For all its bonds of kinship, the relationship between siblings, particularly two as forceful as Jawaharlal and Vijayalakshmi, might occasionally be fraught with misunderstanding, disagreement, even competitiveness. No such taint is to be detected anywhere in the 40 years of this admittedly one-sided correspondence. What is fascinating about Nehru's letters to his sister, 11 years his junior, is the process by which filial duty and love mutate into growing admiration of her public achievements and finally an unequivocal adoration. This is not true of Nehru's letters to his daughter. From his early schoolboy scrawls in England ("I am sending you a little teddy bear") to his communications as prime minister addressed to his ambassador in Moscow, Vijayalakshmi remains his "Darling Nan". He, in turn, is "Darling Bhai", the central pivot of her life, more so after the death of her husband Ranjit Pandit in 1944.
The most revealing letters date from the '20s and the '30s when Nehru is released from jail to accompany his ailing wife for treatment to European sanatoria. Ministering to Kamala in her slow, painful decline from tuberculosis and tending his nine-year-old daughter is a stressful business. He must write to ward off loneliness and to retain his sanity: "I write to you again so soon because I feel like doing so. The old year is passing as I write-and it is almost the stroke of midnight-and the desire to write to you...become strong within me. To send you all my love."

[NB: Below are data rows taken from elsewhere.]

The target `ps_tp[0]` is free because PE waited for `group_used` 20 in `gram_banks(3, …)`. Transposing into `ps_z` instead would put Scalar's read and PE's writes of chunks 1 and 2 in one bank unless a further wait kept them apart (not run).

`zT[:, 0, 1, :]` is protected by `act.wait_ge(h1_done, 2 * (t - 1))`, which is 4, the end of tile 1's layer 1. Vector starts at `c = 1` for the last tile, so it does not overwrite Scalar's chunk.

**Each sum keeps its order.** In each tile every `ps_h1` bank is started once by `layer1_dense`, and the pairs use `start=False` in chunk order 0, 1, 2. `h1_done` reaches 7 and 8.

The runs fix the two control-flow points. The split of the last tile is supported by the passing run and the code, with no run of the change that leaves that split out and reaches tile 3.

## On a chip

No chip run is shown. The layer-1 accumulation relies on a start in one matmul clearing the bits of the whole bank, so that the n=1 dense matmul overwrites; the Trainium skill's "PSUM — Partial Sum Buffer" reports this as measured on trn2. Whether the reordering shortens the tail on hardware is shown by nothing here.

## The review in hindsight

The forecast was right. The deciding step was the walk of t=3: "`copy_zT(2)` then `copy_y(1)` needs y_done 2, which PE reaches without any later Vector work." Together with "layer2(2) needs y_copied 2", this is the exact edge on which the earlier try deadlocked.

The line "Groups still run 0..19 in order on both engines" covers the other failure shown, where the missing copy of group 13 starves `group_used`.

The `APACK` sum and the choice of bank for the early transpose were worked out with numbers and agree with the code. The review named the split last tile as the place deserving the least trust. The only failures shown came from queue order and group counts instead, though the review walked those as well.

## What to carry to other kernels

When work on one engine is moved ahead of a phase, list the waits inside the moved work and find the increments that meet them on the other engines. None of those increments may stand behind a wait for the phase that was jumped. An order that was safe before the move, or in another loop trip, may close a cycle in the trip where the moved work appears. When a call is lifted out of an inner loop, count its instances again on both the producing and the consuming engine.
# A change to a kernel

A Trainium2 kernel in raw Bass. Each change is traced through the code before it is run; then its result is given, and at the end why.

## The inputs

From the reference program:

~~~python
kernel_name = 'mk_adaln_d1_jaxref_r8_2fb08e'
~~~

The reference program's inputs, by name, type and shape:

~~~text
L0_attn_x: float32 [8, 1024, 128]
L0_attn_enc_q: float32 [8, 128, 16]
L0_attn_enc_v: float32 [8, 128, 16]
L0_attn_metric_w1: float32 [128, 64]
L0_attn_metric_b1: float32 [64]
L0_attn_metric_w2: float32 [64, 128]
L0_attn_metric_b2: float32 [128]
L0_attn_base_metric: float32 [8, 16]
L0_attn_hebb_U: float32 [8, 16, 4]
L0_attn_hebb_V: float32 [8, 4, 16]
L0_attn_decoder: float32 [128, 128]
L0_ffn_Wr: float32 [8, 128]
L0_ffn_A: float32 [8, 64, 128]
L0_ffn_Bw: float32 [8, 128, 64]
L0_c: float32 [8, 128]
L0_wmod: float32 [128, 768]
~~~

Much of the remaining correspondence is from a scattering of jails, from Naini to Ahmednagar Fort. Amidst instructions and inquiries (Are the servants at Anand Bhawan being paid enough? Why won't Indu write more regularly?), critical opinion is trenchantly aired. "What am I to say about his (Ambedkar's) recent utterances? I can understand the background of his thought but I cannot understand how an intelligent man can ask others to change their religion. If the frying pan is hot there is no reason to jump into the fire." And not just about fellow politicians. He makes his dislike of a family memoir his younger sister Krishna has written quite plain. He pricks Nan's self-importance when she is elected to the pre-Independence UP legislature with teasing rhymes about the "ignorance" of cabinet ministers. And he is blunt about Feroze Gandhi's prospects. (Among the gems here is a grovelling letter from Feroze to Vijayalakshmi declaring his love for Indira). Nor does Nehru's eye spare his own shortcomings, deploring a tendency to vent "airy, vague nothings".

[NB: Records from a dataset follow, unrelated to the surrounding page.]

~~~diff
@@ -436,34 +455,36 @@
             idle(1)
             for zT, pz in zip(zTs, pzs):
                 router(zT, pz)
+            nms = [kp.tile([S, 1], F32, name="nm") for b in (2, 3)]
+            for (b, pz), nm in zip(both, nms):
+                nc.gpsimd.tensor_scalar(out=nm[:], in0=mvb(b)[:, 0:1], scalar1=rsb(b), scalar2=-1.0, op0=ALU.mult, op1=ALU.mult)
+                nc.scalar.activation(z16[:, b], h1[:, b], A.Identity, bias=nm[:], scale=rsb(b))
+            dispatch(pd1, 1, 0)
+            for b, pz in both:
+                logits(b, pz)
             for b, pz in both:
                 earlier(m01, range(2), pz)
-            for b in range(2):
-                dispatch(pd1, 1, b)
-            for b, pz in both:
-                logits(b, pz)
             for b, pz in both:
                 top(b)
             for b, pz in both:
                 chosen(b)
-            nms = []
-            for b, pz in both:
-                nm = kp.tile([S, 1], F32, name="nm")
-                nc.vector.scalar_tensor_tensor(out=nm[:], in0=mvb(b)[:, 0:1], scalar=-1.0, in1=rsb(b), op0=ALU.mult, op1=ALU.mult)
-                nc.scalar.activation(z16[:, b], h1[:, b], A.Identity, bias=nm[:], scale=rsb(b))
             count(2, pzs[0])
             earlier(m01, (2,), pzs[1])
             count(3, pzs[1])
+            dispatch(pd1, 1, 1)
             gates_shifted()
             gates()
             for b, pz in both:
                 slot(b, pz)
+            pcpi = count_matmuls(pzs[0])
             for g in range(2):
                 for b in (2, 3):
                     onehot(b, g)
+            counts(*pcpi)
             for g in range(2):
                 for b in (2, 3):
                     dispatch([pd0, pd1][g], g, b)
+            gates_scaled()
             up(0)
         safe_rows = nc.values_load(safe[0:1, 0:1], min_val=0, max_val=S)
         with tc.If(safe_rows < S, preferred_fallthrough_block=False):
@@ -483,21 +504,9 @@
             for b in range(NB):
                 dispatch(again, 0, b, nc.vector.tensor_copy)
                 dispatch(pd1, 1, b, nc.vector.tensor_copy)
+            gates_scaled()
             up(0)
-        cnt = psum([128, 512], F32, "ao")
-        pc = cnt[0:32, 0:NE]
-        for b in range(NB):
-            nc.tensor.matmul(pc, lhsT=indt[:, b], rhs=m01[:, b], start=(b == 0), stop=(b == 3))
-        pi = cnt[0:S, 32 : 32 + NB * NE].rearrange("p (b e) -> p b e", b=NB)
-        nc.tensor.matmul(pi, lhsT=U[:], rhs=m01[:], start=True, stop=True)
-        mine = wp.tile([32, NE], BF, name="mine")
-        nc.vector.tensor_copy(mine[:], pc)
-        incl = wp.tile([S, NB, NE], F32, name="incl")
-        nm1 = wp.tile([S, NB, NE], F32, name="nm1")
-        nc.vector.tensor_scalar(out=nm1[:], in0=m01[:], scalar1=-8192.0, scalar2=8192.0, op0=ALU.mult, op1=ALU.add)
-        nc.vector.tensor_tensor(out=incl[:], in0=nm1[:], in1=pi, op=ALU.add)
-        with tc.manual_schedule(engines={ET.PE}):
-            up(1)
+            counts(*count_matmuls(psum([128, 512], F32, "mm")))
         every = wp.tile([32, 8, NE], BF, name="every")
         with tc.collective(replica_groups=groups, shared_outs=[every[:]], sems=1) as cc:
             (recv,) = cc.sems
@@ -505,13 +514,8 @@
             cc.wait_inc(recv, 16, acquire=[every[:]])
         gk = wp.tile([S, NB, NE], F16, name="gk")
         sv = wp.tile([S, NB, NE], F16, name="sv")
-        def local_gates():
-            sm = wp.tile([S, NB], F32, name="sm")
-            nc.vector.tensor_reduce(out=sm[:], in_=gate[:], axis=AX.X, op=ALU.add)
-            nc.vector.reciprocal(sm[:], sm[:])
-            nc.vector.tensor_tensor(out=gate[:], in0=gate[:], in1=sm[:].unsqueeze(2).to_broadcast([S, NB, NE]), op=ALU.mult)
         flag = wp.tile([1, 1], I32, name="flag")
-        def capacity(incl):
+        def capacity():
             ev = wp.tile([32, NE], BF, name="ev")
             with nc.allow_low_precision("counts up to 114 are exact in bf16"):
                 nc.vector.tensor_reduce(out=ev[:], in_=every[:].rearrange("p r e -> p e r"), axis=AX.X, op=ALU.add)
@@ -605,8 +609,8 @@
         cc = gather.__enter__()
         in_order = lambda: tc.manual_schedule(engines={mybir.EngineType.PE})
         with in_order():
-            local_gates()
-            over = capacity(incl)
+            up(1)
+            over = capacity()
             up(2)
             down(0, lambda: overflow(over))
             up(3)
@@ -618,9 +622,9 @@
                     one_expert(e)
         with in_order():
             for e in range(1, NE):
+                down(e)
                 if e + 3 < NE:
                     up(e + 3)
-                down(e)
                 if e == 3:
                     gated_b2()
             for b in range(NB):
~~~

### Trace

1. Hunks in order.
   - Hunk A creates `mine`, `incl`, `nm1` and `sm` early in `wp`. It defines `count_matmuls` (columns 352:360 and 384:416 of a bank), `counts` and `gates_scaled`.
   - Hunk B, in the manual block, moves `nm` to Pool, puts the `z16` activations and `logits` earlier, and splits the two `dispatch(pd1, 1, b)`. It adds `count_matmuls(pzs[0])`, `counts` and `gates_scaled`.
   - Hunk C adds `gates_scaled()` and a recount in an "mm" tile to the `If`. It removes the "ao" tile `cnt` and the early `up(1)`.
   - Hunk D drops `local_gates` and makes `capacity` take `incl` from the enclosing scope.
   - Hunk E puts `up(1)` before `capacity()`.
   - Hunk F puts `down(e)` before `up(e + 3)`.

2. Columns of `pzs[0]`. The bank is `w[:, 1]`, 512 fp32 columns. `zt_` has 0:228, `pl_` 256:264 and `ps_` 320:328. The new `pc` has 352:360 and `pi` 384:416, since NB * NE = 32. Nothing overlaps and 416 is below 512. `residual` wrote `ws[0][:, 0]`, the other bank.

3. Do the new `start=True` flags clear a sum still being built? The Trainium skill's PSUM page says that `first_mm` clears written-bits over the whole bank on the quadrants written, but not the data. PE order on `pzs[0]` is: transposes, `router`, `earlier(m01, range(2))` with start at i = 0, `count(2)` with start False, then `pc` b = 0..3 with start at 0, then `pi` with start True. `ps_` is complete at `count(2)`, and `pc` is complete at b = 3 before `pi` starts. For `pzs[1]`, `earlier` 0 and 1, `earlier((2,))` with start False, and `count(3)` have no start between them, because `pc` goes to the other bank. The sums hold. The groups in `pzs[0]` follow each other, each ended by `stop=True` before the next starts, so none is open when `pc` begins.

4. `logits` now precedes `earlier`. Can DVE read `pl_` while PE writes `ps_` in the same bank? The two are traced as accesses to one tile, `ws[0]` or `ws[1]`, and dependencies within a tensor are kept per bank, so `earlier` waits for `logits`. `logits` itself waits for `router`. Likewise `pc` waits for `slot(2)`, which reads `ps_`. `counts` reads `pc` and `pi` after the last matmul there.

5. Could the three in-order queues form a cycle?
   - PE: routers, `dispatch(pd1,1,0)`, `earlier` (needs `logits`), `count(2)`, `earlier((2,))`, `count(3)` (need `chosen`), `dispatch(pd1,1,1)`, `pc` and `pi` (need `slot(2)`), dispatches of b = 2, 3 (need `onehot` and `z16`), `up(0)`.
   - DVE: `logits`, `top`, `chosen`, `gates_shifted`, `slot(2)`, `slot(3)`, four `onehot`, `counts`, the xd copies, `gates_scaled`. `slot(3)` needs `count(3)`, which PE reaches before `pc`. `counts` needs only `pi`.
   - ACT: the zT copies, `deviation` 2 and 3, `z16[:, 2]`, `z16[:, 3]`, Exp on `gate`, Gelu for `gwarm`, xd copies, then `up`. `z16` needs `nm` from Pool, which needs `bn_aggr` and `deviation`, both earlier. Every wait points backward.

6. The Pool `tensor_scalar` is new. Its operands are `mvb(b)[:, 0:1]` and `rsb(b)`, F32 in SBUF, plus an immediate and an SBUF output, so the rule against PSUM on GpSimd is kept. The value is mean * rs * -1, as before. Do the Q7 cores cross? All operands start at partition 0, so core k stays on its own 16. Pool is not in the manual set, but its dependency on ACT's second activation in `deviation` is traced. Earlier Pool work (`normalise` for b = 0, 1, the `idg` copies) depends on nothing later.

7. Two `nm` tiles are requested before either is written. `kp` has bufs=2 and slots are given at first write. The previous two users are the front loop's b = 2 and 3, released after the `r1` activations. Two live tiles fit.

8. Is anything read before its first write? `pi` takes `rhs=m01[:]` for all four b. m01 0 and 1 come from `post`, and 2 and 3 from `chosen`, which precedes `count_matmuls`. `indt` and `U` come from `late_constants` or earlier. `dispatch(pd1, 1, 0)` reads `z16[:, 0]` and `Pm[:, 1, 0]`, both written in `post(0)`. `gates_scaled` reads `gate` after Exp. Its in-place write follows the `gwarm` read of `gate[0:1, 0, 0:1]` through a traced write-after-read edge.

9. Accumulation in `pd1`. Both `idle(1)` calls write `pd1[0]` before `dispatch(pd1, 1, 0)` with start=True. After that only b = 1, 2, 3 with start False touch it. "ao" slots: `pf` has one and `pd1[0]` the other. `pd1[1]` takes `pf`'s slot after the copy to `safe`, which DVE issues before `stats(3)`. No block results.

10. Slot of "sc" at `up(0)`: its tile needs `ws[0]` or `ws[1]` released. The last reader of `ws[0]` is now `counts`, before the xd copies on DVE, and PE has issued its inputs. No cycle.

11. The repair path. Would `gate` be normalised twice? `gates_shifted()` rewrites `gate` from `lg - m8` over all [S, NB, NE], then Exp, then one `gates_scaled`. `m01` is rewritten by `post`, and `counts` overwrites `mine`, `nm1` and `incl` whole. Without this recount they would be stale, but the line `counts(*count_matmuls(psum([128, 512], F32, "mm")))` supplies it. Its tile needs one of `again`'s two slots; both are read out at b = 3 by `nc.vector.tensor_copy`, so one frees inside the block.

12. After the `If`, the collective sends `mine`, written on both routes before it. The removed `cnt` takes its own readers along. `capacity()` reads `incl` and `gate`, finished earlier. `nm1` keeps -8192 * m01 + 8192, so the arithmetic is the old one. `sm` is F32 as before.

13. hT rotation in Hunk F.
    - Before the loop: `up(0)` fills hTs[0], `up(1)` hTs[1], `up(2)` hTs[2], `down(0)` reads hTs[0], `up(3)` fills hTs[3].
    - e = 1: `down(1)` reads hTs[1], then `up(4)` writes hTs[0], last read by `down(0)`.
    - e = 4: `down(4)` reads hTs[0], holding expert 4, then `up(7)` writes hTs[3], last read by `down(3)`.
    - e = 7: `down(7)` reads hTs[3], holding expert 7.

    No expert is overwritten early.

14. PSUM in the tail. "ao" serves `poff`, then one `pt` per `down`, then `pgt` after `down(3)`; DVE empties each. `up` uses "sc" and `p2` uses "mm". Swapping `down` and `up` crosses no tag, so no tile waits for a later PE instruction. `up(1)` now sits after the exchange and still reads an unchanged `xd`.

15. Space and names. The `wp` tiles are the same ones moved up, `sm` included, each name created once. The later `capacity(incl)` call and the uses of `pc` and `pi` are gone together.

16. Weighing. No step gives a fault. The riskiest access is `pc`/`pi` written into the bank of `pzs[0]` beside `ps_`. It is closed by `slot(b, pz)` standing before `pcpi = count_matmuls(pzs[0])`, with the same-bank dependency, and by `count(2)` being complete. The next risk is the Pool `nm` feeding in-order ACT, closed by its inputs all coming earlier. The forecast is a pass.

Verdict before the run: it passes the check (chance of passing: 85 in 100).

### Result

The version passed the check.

In an excellent introduction, Vijayalakshmi Pandit's daughter Nayantara Sahgal asks: "Who, after all, writes a letter any more? In an era of instant communication, letter-writing is going the way of all contemplative private pursuits." She then recounts the mysterious unavailability of Vijayalakshmi's replies to Jawaharlal. Her efforts to trace them at the Nehru Memorial Library were in vain. If they have disappeared, it is a comment on the state of the national archives, a scandal worth an official inquiry. And if they have been deliberately withheld from general scrutiny, it is no less an outrage. These letters-in which public roles and private affairs merge into an unselfconscious and seamless whole-are the primary tools of history. Without them, it would be impossible to appraise the lives of the men and women who helped shape free India.